但悯之毕竟是最纯良的生物,她还不懂人心险恶。
她如释重负地吐出一口气,忙倾身过去扶他肩背,好托他起来。
宋易一手绕过她的背攀上她柔弱的肩膀,贪婪地呼吸了一下她身上的芬芳,故作艰难地从地上爬起来,间或吃痛地颤抖一下,然后悯之就会抱他更紧一些。
他用一种脆弱的语气说:“扶我去卧室吧!”
他的卧室在一楼靠近楼梯的地方,门开着,里面的床很显眼,悯之一眼就辨别了方向,不疑有他地扶着他往卧室去。
“你抱紧我。”
他眸光含笑,“嗯。”
外面阳光真好,透过飘窗照射进来的光线明亮得晃人眼,宋易余光里看见悯之白得近乎剔透的皮肤,皮肤上细细软软的绒毛,看见她眨眼时长而卷翘的睫毛,仿佛第一次仔细凝视她时的那种感觉,像蝴蝶扇动翅膀,在他心里引起了风暴,他看见她饱满的嘴唇,唇角是天然上翘的模样。
她的声音像最悦耳的乐器,带着几分柔软和少女的娇憨。
他想亲吻她,这感觉很强烈。
悯之说:“要不我还是叫个车送你去医院吧?”
那可就不好玩了,宋易想。

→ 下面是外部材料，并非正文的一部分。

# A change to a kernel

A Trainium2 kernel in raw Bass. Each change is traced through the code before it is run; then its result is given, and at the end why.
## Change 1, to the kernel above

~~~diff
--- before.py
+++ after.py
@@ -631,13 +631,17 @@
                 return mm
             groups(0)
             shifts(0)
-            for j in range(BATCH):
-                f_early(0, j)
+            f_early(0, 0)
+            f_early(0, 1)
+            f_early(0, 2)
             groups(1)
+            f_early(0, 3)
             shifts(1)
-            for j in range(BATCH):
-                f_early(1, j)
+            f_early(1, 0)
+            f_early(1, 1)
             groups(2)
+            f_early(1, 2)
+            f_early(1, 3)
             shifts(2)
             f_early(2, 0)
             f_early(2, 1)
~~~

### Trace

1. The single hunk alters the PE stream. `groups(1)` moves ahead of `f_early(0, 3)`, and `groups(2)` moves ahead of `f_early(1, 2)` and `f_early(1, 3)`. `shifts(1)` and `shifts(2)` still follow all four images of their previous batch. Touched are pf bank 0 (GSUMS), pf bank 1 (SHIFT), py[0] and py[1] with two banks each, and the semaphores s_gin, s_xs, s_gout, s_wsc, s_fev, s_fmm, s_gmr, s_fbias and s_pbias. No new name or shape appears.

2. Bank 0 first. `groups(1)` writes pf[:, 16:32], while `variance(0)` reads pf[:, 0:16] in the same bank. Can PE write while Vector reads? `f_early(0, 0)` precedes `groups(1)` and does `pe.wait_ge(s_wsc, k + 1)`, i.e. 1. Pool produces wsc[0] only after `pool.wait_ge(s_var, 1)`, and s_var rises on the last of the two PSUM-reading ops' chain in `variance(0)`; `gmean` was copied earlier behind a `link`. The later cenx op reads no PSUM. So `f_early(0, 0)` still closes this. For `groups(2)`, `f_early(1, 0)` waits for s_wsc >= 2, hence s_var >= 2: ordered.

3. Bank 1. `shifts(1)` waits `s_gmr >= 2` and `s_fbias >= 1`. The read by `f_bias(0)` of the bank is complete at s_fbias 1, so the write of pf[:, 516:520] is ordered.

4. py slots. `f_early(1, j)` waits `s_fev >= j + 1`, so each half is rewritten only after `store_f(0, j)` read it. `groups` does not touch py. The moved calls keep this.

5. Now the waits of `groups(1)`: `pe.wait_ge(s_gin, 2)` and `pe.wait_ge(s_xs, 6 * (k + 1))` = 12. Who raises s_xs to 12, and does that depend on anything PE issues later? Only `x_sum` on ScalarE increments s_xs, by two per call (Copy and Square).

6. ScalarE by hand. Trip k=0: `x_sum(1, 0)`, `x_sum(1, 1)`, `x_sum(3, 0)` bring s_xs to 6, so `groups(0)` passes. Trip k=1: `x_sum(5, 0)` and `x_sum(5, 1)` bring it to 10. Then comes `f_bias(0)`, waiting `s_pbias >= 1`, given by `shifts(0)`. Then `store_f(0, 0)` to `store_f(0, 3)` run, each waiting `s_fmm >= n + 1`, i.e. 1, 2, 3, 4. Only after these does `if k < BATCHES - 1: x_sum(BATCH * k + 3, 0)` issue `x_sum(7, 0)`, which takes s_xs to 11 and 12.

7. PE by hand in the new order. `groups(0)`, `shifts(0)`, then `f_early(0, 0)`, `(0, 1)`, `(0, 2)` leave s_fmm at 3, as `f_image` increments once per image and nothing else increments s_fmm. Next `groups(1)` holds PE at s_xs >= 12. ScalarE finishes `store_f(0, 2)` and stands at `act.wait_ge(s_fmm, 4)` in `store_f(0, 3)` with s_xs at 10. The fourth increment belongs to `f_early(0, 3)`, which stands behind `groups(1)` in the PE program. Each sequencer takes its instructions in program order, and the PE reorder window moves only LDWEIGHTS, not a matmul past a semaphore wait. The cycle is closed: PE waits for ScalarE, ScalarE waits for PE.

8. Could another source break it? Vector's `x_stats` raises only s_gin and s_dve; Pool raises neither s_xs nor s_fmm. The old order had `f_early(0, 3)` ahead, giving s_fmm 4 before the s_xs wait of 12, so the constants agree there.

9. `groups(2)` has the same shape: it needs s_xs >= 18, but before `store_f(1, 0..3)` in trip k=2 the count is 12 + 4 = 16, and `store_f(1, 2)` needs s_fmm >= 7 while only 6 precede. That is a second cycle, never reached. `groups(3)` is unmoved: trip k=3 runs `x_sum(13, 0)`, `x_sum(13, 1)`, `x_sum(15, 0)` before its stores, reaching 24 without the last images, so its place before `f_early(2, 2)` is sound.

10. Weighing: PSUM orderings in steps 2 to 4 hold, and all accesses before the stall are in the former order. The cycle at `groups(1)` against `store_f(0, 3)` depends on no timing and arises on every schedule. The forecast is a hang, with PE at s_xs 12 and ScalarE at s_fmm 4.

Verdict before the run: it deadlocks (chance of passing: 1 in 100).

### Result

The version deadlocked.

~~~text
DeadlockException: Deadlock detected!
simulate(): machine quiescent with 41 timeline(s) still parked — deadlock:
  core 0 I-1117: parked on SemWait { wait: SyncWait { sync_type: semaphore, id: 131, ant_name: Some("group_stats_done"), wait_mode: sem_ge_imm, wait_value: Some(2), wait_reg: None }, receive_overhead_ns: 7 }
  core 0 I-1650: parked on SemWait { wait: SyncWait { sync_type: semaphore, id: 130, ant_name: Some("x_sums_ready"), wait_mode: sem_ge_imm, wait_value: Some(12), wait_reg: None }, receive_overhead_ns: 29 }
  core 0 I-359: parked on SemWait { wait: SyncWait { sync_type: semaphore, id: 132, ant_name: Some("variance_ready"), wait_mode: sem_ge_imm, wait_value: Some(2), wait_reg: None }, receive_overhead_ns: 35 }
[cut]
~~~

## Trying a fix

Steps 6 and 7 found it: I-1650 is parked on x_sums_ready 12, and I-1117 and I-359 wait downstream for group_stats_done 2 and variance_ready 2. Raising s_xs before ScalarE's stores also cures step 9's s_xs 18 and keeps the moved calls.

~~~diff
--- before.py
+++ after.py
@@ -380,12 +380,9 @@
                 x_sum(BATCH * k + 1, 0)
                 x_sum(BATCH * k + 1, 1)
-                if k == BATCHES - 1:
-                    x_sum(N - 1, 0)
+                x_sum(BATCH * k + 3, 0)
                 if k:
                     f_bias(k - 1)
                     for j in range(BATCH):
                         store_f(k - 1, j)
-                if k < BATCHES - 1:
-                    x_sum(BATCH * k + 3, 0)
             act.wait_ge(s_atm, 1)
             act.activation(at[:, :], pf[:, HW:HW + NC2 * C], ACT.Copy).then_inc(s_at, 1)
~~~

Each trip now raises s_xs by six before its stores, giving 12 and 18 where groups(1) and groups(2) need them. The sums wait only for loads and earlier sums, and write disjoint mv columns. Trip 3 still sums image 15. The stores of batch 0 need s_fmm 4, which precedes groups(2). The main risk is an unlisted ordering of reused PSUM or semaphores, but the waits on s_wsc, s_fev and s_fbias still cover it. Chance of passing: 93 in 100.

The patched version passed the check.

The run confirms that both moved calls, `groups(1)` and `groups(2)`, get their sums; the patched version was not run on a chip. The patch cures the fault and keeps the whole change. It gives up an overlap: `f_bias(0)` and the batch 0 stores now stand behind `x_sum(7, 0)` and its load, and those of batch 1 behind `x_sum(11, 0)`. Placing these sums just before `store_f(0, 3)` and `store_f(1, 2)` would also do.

他挪到床边,紧紧地攥住悯之的胳膊,转身坐在了床上。
是很矮的那种床,他坐下来,悯之被他扯得几乎站不稳,动作奇异得弯腰扶着他的胳膊,企图把他安然放在床上躺下来。
这是一项浩大的工程,毕竟他是一个一米八七可以称得上强壮的男人。
而悯之只是个娇弱的力气小小的姑娘。
宋易在她笨拙的动作里嗅到她的善良和不防备,于是得寸进尺地故技重施,故意为难她。
悯之很艰难地帮他挪上了床,在毫无觉察的状况下,被他占尽了便宜,两个人在不断地“肌肤之亲”中,竟然奇异地化解了悯之的感觉。
这大概也是一种“习惯成自然”的佐证。
悯之起身的时候,宋易闻着她逐渐远去得体香,在心底有些惋惜地叹了口气。
“帮我去拿些冰块好吗?”他伸了伸仿佛终于找到点儿知觉的那个所谓脱臼了的胳膊,胡扯不脸红地说:“能动,没脱臼,只是撞得太狠了。”确实被撞了一下,但也只是微微肿了一点,换做平时,他可能根本没注意到。